Я искоса смотрю на Гаранина. Внешне он совершенно спокоен, одобрительно кивает и улыбается, но представляю, что творится у него на душе. Только он знает настоящую цену этой лишней недели. И меня охватывает бессильная ярость. Я готов второй, третий год подряд торчать в этих проклятых снегах, лишь бы Андрей Иваныч сегодня, сейчас оказался дома!
— Обстоятельства пока сильнее нас, друзья, — успокаивает Николаич. — Оставшиеся дни нужно использовать для дела. Я имею в виду научные и прочие отчёты — их следует готовить уже сейчас, на корабле будет много соблазнов: солнце, бассейн, кинофильмы… Если вопросов больше нет, будем пить чай.
— Какие уж тут вопросы! — уныло произносит Пухов.
Семёнов
«Здравствуй, Веруня, дорогая! Две недели тебе не писал, а сейчас выдался свободный часок, и сажусь за „роман в письмах“, как Андрей называет мой гроссбух. Вот заполню последнюю дюжину страниц — „и летопись окончена моя“. Сколько у тебя уже таких гроссбухов? Если не ошибаюсь, семь?
Ну вот, дружок, кончается год нашей разлуки, ещё один год из тех, что я провёл вдали от тебя. Десять дней назад мы отсалютовали Новолазаревской и уже неделю живём здесь, на береговой станции. „Обь“ к нам не пробилась, ушла в Молодёжную, где законсервирован ЛИ-2, и скоро я надеюсь обнять Колю Белова, который за нами прилетит. Год — срок немалый, даже для таких испытанных разлукой ветеранов, как мы с тобой. Что уж тут говорить о моих ребятах! Все они живут Большой землёй, спят и видят её, только её одну. Тебе я могу признаться, что тоже радуюсь, как мальчик, скорому свиданию с Родиной, с теплом, с тобой и нашими галчатами. Это, надеюсь, моё последнее письмо из Антарктиды, и слова, которые я весь год хотел тебе высказать, я не могу, не хочу доверить даже этой бумаге. Я скажу тебе их сам, глаза в глаза.

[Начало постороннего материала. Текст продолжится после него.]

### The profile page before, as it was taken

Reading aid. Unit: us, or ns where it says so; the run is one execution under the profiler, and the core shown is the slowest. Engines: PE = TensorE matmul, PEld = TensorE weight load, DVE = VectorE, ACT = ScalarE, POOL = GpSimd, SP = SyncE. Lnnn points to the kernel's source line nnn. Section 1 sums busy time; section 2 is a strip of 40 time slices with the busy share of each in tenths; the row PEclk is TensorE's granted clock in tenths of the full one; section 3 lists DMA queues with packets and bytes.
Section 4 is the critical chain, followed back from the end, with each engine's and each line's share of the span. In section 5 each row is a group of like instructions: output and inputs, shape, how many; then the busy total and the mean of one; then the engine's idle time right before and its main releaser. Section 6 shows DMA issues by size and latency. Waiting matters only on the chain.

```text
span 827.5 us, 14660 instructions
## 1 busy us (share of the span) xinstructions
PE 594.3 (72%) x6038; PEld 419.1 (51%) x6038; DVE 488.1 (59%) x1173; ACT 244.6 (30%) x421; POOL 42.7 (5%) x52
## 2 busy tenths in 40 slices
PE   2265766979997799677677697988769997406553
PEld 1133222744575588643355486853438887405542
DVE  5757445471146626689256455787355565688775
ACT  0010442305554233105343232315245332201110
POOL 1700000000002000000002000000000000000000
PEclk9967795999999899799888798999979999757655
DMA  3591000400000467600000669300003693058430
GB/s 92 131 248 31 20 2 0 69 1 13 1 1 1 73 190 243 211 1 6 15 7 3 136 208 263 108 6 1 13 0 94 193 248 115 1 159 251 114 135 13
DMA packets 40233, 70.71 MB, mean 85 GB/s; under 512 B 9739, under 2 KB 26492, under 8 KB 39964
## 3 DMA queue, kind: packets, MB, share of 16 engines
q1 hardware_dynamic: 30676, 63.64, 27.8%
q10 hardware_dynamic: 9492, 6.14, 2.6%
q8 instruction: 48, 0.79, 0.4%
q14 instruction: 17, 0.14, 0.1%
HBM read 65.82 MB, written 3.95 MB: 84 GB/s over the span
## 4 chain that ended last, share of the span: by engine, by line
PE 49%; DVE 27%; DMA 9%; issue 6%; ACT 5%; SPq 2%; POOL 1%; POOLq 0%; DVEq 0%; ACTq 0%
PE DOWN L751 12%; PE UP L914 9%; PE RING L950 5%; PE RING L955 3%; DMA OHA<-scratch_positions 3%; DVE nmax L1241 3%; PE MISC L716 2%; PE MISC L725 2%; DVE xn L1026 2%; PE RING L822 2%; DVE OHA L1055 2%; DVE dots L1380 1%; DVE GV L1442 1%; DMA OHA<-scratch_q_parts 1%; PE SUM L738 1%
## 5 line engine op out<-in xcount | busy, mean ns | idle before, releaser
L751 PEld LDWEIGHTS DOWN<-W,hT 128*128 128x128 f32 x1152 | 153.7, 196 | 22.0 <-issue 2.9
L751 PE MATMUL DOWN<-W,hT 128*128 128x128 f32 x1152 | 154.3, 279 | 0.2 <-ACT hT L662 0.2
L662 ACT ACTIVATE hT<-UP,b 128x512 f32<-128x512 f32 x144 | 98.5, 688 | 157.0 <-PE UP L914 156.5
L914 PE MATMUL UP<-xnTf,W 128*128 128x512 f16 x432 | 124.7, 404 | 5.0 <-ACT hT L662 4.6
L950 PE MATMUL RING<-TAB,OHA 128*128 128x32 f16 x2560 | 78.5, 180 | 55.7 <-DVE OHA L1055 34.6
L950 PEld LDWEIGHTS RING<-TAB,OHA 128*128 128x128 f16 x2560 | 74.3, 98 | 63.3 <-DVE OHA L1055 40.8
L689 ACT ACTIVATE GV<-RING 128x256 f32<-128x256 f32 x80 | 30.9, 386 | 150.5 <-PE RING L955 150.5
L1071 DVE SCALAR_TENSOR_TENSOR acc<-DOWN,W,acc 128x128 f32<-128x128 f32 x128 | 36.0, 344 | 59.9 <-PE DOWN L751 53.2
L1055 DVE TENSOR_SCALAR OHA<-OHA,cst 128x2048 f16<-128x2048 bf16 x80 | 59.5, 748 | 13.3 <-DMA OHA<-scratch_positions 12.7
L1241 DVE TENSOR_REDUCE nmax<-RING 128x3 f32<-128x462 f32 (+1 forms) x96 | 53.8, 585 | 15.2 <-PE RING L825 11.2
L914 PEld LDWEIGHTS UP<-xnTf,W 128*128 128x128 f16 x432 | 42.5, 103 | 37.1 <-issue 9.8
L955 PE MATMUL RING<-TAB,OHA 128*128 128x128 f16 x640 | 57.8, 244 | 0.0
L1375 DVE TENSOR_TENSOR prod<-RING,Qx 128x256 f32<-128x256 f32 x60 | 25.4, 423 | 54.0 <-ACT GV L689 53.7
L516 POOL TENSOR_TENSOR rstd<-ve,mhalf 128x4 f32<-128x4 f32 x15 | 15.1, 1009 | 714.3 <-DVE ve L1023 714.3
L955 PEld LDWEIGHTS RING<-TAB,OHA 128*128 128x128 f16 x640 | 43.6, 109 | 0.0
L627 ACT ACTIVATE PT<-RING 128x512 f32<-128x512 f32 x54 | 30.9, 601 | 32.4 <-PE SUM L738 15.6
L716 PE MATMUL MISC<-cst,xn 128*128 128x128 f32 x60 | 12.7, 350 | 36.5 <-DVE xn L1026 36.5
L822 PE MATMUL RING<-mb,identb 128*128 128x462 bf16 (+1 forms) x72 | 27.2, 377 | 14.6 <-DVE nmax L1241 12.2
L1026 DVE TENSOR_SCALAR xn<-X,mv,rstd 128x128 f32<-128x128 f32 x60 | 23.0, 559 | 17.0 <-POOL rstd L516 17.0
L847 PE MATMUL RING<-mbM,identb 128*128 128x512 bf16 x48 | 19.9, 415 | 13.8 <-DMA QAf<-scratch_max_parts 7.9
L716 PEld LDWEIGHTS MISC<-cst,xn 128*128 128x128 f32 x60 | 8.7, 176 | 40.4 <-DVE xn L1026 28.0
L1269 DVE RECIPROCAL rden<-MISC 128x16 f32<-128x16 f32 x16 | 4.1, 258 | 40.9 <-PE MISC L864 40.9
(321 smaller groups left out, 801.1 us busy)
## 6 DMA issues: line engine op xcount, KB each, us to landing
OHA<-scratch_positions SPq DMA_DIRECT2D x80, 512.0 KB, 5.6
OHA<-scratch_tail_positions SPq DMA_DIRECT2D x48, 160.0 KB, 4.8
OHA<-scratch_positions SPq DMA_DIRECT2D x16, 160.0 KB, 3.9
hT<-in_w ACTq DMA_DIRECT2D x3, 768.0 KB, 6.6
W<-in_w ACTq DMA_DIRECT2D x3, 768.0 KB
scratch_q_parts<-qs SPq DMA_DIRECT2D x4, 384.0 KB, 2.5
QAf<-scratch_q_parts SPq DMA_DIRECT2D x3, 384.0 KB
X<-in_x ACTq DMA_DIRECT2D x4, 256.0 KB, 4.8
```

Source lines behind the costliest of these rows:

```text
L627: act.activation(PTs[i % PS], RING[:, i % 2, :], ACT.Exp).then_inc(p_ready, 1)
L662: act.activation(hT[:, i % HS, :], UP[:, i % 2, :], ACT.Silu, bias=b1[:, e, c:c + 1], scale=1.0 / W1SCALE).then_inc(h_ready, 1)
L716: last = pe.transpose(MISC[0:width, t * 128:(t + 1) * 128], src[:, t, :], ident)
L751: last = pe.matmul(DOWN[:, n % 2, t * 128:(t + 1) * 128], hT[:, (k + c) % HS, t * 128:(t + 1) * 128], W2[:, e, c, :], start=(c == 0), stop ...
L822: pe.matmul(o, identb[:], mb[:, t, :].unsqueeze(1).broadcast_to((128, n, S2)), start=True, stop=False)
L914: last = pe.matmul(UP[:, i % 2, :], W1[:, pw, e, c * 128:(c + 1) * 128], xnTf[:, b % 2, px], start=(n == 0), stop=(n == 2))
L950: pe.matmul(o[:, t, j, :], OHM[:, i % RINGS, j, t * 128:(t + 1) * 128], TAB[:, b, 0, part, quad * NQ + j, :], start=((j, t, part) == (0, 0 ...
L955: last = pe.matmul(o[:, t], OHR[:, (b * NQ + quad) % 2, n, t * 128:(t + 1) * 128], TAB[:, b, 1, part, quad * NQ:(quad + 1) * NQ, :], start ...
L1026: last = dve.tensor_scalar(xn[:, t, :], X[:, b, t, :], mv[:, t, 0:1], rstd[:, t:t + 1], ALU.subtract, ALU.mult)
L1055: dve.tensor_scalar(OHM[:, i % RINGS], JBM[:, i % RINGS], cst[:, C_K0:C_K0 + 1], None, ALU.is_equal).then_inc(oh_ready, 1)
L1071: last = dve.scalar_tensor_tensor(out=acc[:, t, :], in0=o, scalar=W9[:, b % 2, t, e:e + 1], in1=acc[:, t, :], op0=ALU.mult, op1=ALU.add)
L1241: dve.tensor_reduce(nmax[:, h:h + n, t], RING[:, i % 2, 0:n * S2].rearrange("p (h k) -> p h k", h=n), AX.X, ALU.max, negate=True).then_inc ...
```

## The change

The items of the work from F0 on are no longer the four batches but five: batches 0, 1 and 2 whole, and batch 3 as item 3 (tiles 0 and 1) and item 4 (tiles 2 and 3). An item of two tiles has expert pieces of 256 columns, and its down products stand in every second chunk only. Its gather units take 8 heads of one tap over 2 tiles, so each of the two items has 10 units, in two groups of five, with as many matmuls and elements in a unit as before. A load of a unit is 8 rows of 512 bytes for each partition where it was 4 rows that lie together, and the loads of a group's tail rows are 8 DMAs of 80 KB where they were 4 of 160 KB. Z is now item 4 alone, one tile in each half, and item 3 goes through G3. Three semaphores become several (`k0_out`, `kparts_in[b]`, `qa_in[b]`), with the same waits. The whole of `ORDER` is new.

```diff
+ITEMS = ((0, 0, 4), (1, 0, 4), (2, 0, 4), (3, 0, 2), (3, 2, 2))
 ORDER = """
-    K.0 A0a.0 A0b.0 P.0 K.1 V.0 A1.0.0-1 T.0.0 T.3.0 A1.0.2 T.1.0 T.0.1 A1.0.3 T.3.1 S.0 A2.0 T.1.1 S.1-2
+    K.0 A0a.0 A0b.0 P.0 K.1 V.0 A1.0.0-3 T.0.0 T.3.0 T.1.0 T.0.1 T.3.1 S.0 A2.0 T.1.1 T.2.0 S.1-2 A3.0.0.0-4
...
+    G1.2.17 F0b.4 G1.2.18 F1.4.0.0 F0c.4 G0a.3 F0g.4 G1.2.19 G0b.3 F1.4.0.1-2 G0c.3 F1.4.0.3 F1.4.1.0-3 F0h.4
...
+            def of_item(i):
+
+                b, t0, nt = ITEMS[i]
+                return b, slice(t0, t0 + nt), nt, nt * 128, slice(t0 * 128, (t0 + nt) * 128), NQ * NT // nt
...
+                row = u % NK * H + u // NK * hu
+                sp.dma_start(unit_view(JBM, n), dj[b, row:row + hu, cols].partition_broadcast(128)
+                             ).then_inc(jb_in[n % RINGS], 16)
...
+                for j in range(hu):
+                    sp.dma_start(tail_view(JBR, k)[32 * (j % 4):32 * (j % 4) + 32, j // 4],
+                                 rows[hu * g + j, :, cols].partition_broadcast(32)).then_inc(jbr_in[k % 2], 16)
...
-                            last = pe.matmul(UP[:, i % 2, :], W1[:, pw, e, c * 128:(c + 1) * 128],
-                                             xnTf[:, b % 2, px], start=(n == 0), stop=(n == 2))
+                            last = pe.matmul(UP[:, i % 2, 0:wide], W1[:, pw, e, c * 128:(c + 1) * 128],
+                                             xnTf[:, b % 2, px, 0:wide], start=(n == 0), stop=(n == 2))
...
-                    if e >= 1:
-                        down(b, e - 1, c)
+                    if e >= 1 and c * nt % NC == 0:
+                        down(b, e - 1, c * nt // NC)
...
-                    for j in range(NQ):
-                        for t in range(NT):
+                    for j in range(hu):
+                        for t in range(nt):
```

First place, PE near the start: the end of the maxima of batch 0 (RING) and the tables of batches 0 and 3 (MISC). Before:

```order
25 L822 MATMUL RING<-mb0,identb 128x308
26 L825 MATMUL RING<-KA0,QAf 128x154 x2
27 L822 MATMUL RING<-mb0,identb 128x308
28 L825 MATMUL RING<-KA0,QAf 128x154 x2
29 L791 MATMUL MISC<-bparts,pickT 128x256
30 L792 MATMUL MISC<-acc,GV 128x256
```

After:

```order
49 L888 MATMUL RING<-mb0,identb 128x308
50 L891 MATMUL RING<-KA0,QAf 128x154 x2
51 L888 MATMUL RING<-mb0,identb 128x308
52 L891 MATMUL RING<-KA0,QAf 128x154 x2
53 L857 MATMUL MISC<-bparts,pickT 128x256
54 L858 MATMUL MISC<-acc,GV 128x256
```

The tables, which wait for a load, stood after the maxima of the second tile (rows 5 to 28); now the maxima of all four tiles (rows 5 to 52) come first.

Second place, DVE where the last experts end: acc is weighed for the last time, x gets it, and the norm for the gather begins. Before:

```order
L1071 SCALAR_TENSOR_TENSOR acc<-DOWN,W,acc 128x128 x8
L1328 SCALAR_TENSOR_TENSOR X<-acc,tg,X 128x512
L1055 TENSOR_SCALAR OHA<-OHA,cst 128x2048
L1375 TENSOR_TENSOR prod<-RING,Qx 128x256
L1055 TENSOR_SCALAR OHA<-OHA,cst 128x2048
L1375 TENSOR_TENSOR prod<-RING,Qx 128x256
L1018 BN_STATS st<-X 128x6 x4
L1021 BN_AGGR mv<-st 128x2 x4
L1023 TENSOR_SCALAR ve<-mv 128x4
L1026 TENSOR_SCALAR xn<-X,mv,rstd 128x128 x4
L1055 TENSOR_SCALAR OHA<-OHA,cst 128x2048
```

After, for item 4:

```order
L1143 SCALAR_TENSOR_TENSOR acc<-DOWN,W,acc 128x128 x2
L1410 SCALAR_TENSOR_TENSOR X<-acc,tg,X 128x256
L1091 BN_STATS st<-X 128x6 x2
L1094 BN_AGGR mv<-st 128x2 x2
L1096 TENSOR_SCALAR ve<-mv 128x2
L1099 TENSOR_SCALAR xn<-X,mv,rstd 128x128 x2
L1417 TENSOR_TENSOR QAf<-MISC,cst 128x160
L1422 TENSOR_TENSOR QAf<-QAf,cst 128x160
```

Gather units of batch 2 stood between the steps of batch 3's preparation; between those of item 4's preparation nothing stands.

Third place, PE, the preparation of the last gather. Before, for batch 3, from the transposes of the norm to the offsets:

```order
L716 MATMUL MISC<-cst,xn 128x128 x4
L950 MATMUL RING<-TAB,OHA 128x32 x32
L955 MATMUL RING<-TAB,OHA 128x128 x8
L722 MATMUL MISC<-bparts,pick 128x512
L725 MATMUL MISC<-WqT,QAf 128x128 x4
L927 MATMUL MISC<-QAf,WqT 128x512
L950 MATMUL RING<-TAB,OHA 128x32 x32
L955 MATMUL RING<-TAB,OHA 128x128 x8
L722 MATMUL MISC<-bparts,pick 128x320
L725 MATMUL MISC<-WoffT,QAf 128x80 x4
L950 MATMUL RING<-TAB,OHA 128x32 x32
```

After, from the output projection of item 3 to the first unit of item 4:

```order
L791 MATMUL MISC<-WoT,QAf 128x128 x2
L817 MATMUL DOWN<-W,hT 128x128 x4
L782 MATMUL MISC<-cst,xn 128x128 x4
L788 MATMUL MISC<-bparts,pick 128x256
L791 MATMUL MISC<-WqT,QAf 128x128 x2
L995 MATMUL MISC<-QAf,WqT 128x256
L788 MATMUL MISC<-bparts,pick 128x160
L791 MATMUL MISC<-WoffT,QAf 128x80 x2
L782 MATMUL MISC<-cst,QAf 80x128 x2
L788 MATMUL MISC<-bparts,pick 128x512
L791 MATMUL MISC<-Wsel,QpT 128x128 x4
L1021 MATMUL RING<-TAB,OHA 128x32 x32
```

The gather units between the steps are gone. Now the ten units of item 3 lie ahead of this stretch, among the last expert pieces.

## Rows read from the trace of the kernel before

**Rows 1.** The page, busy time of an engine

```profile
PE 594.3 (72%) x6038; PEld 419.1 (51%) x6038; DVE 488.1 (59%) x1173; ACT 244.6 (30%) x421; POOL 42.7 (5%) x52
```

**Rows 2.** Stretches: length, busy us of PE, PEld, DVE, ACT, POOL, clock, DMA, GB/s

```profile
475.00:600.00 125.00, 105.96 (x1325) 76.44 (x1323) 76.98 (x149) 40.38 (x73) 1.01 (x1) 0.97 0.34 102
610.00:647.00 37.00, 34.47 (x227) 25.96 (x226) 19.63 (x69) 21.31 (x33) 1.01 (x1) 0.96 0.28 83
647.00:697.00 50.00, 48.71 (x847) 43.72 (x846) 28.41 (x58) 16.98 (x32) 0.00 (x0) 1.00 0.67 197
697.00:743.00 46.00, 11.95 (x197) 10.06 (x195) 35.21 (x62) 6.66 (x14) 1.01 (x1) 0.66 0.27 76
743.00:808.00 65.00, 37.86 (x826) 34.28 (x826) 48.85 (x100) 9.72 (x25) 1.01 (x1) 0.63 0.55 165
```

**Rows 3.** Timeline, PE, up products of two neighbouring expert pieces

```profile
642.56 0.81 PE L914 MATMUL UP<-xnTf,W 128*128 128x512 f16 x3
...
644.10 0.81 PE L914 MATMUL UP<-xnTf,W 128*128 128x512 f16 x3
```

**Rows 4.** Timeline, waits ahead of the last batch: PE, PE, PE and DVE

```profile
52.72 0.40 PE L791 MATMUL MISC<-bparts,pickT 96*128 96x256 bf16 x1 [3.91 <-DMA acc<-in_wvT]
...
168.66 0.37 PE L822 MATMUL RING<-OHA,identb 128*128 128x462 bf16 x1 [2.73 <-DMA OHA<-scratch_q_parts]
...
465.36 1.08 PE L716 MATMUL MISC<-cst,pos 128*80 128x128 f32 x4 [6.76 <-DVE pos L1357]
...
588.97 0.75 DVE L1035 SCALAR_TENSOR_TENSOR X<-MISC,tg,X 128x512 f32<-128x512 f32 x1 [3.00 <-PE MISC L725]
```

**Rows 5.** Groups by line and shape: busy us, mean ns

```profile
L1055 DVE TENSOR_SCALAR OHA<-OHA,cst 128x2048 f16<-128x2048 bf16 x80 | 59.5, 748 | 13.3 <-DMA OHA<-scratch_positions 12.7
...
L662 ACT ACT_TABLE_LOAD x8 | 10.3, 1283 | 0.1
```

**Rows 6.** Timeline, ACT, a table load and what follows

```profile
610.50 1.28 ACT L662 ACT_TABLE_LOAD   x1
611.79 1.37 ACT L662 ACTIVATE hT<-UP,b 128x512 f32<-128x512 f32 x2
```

Я устал от зимовки, от постоянной, изо дня в день, борьбы и тревоги. Уверен, ты улыбнёшься и скажешь: „Не обманывай себя, Сергей, тебя завтра снова потянет туда“. Не знаю. Сейчас я мечтаю лишь о том, чтобы оставить Антарктиду за горизонтом. На Востоке она донимала нас стужей и горной болезнью, здесь — тысячу раз проклятой пургой. Тебе трудно будет понять, ты сочтёшь это за красивость, но многие полярники, и среди них такой „холодный рационалист“ (так обозвал меня Груздев), как твой муж, верят, что у Антарктиды есть живая душа. Ну, вроде мыслящего океана у Лема. Пребывая миллионы лет в своём постылом одиночестве, Антарктида привыкла к нему и карает каждого, кто осмеливается его нарушить. Одних прогоняет, других губит, а третьих, самых живучих, заставляет прятаться, как кротов. Будто поклялась — любой ценой сохранить первозданный рельеф и ослепительно белый цвет; чуть замечает посторонний, режущий глаз предмет — посылает пургу, пурга не справляется — бросает в бой ураган: разбрасывает, сметает в море, засыпает снегом и втягивает в себя, как болото.